Accidents in 1954 The impression left in the minds of the public by widespread reporting of airline accidents, particularly in Britain, may well be that 1954 was "a bad year" from this viewpoint. Such an impression would, in our view, be false. According to our own provisional calculations, fatal accidents to scheduled passenger flights occurred at an average rate of once in 15 days in 1954; there were 24 accidents in which a total of 478 passengers lost their lives. During that same twelve-month period the airlines operated more than 180,000 flights daily and safely transported more than 58m passengers.

Growing Pains Not many years ago the airline industry was a promising but sickly infant which, financially speaking, needed pampering to keep it alive. Today the need for subsidy has been greatly reduced; in place of the infant we find a still more promising and healthier-looking youth - but one liable to outgrow his strength. The airline business, more than any other, is based on optimistic planning - on the assumption that more passengers will be carried next year, and still more the year after. This expansion is not achieved without effort, though it is all too easily taken for granted. Airlines can be sure of attracting more passengers only by offering more frequent, more comfortable, faster and - above all - cheaper services.
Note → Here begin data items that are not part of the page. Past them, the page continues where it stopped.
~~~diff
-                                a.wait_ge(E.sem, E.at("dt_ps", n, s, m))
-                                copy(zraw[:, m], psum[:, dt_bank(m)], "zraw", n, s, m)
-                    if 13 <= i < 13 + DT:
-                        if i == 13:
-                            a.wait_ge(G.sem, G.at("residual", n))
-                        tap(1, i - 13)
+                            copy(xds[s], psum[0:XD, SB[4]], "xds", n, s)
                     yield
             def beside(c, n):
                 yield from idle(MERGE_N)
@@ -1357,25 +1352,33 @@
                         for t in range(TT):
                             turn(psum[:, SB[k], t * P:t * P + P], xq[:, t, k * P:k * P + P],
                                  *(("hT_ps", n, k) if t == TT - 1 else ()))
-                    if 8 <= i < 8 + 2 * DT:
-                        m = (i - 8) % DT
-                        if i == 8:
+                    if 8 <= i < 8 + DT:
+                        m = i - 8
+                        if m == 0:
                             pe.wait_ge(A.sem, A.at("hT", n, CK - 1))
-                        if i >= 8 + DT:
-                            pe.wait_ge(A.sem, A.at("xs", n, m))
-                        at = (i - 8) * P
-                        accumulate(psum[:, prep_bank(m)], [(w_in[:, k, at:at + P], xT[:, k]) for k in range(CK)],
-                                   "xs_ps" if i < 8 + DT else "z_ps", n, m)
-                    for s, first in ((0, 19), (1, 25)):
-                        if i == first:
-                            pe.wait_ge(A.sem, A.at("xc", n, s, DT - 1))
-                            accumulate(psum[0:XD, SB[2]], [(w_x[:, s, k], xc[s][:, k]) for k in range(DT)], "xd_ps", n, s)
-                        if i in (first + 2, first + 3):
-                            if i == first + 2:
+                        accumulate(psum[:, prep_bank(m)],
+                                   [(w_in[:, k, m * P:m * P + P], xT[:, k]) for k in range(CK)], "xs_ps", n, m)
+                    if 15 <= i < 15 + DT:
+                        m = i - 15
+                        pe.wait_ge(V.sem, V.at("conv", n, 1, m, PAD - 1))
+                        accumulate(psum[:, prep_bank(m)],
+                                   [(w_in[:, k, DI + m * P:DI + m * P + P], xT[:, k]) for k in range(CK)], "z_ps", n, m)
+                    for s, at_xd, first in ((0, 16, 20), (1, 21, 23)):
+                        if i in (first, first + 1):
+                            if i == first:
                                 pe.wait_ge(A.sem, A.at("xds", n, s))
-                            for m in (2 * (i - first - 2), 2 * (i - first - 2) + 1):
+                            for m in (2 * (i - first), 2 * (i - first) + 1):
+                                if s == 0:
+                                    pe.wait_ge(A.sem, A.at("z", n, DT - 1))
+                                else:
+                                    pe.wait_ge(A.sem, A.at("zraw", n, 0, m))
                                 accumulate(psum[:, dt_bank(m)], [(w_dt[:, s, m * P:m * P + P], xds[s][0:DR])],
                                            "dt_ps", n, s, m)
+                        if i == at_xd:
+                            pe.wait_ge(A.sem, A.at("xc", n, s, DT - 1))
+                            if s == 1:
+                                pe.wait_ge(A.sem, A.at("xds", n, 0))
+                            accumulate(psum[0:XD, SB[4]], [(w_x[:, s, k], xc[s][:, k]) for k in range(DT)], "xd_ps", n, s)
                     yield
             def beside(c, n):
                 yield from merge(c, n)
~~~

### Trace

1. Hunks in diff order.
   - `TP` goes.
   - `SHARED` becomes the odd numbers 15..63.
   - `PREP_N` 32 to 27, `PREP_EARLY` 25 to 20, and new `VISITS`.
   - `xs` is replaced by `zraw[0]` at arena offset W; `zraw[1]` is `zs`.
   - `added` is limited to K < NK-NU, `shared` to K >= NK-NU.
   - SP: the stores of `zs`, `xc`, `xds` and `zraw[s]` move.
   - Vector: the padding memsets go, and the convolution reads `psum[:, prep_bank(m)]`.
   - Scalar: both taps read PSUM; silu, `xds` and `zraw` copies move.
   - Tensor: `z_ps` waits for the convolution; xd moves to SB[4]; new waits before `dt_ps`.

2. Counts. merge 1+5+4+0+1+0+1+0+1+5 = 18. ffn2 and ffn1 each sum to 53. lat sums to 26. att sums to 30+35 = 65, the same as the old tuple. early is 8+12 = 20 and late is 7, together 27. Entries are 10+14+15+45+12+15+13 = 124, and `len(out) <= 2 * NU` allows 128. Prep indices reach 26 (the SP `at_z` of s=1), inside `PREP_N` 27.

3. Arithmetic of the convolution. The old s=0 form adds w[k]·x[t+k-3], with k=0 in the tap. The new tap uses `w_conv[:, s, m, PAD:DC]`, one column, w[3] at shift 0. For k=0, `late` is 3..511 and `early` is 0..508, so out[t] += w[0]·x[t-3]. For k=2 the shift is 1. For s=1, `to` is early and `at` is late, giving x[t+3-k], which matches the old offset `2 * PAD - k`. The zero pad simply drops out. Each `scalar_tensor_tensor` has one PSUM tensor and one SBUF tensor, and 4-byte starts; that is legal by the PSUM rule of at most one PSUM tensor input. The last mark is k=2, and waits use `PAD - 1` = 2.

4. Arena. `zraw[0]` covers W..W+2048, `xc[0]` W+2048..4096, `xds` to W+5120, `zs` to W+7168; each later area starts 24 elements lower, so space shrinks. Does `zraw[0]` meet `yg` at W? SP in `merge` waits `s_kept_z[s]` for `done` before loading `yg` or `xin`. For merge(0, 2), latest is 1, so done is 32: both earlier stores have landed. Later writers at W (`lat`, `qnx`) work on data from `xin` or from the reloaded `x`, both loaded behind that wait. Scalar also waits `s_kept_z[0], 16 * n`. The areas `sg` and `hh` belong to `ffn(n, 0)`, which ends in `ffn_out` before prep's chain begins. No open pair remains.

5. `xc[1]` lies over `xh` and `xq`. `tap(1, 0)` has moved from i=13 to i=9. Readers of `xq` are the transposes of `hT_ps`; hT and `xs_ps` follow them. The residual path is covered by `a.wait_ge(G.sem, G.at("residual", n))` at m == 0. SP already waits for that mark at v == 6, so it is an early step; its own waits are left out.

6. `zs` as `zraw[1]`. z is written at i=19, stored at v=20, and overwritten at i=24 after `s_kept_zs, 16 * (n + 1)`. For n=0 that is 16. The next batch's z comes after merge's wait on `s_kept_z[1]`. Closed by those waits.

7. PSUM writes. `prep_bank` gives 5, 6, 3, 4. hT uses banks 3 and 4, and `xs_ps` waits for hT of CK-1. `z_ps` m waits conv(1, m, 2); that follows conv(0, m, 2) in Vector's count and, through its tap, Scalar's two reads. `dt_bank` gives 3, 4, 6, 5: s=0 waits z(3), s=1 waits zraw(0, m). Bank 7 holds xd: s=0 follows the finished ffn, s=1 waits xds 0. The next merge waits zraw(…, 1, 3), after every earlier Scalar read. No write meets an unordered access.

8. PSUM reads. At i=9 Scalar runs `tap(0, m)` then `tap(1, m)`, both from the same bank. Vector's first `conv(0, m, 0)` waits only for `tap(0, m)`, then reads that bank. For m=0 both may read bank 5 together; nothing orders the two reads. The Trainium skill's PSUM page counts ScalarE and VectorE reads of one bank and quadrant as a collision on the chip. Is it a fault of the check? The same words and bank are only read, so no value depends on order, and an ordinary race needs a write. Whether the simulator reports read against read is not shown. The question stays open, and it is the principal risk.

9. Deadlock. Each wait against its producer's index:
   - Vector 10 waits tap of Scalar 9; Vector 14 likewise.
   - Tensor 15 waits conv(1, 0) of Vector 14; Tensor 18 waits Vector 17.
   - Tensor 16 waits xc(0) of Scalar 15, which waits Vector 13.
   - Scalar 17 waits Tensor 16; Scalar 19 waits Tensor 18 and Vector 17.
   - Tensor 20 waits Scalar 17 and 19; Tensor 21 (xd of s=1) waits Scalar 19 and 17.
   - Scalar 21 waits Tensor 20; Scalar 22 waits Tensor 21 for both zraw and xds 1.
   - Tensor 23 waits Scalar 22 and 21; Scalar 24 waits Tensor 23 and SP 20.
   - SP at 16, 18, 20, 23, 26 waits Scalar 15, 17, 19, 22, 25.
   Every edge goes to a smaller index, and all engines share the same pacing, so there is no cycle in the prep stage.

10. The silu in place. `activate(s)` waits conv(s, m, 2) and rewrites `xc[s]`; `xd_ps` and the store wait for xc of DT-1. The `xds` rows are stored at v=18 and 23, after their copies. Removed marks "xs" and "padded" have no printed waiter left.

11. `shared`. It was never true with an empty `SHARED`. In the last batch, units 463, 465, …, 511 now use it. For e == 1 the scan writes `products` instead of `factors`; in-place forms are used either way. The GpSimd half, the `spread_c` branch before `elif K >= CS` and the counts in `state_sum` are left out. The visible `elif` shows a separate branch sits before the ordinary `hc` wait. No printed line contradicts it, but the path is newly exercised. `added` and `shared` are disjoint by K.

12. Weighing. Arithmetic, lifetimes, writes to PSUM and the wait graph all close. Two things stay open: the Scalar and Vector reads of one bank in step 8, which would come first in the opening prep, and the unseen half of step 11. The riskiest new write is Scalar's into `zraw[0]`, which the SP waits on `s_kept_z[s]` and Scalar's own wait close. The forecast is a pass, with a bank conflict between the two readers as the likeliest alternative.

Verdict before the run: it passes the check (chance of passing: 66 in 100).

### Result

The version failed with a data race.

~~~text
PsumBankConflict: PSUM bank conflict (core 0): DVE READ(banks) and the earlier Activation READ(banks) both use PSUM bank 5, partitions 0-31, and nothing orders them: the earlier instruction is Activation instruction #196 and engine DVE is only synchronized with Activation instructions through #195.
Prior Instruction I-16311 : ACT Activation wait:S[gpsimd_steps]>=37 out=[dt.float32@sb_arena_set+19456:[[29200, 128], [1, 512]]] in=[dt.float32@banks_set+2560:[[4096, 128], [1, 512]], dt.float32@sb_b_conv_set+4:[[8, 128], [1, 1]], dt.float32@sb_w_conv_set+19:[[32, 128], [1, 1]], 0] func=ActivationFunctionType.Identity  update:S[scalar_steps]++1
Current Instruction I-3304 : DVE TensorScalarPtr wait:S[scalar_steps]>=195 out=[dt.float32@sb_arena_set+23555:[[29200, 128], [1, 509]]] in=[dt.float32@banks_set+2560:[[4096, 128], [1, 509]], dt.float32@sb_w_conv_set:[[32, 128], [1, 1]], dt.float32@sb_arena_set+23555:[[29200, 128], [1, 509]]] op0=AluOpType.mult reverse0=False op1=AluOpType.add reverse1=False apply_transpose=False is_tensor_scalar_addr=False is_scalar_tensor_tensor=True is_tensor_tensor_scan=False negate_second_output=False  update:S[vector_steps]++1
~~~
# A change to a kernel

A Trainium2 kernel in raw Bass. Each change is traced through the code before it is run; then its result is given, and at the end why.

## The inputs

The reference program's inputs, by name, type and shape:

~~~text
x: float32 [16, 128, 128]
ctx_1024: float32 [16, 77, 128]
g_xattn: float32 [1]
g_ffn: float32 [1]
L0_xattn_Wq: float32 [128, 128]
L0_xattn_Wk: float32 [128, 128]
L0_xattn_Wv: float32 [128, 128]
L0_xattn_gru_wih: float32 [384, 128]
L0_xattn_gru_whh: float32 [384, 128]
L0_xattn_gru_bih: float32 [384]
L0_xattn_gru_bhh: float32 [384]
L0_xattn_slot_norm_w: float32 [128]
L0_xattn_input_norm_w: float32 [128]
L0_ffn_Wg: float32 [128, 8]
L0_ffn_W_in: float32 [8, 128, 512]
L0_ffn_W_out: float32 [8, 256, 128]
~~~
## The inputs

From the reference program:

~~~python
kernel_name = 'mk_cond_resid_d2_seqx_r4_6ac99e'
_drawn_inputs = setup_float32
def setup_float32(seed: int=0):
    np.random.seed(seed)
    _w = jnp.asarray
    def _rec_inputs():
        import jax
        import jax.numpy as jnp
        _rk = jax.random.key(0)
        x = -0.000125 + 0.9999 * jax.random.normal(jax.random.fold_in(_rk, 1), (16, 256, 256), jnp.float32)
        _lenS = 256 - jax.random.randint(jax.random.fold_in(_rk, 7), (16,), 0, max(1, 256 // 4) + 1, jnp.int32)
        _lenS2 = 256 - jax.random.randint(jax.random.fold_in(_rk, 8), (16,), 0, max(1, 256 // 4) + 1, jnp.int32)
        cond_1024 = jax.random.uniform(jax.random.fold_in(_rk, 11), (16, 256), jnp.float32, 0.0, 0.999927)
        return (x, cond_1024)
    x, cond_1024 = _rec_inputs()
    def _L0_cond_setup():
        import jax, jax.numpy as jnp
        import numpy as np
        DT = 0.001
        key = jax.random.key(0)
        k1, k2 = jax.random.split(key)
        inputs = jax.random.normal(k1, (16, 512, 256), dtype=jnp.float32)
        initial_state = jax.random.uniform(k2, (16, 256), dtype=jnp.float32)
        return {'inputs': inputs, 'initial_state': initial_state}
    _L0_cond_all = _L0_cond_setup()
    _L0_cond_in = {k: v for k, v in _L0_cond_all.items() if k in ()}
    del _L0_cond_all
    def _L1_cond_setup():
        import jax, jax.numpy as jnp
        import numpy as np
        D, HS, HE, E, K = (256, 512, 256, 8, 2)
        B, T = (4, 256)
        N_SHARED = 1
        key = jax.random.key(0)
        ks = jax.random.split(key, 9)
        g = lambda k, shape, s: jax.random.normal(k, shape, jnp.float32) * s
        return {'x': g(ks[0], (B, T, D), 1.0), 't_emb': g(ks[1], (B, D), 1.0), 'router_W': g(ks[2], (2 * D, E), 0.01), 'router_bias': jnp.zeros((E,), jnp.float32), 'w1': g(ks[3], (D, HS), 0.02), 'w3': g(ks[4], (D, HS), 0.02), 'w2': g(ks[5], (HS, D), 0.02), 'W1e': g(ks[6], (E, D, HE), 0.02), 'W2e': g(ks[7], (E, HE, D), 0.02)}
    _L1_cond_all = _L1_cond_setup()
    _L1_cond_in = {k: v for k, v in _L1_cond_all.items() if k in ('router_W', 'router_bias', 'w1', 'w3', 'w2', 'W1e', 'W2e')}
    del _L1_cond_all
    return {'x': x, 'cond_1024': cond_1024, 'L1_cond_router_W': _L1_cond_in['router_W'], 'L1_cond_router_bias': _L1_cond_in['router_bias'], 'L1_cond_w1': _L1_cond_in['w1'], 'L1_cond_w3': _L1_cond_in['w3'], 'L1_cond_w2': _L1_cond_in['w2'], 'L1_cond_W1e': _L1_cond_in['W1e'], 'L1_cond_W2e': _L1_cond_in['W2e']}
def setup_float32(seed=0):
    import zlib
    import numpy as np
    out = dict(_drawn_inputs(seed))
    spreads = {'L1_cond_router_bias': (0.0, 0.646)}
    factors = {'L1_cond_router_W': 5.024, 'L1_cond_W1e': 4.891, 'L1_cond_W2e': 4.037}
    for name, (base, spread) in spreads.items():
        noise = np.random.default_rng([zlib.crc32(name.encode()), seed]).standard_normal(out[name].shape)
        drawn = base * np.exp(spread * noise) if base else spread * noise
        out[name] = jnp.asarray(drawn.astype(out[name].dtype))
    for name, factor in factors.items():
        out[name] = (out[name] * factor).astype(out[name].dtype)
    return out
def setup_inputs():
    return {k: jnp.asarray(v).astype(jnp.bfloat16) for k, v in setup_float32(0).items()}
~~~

Now the SeaMaster Wholly new in concept is the Martin XP6M-1 SeaMaster four-jet flying-boat, designed primarily for minelaying and photographic reconnaissance with the U.S Navy. The turbojets, paired above the wing, are Allison J71s, probably of some 10,000 lb thrust apiece, augmented by afterburning for takeoff. Speeds of over 600 m.p.h. are possible, and normal cruising speed is quoted as 40,000ft. Mr. James H. Smith, Jr., Assistant Secretary of the Navy for Air, apparently had aircraft of the SeaMaster type in mind when he said recently: "With perhaps half a dozen seaplanes, a single tender, and a pair of tanker submarines, we could provide an integrated force that an enemy could not ignore."

Saucer Stopped The Avro "flying saucer" project is now known to have been abandoned, owing to the very heavy expense of developing the idea, coupled with the possibility that the final design would not represent any great improvement over conventional aircraft.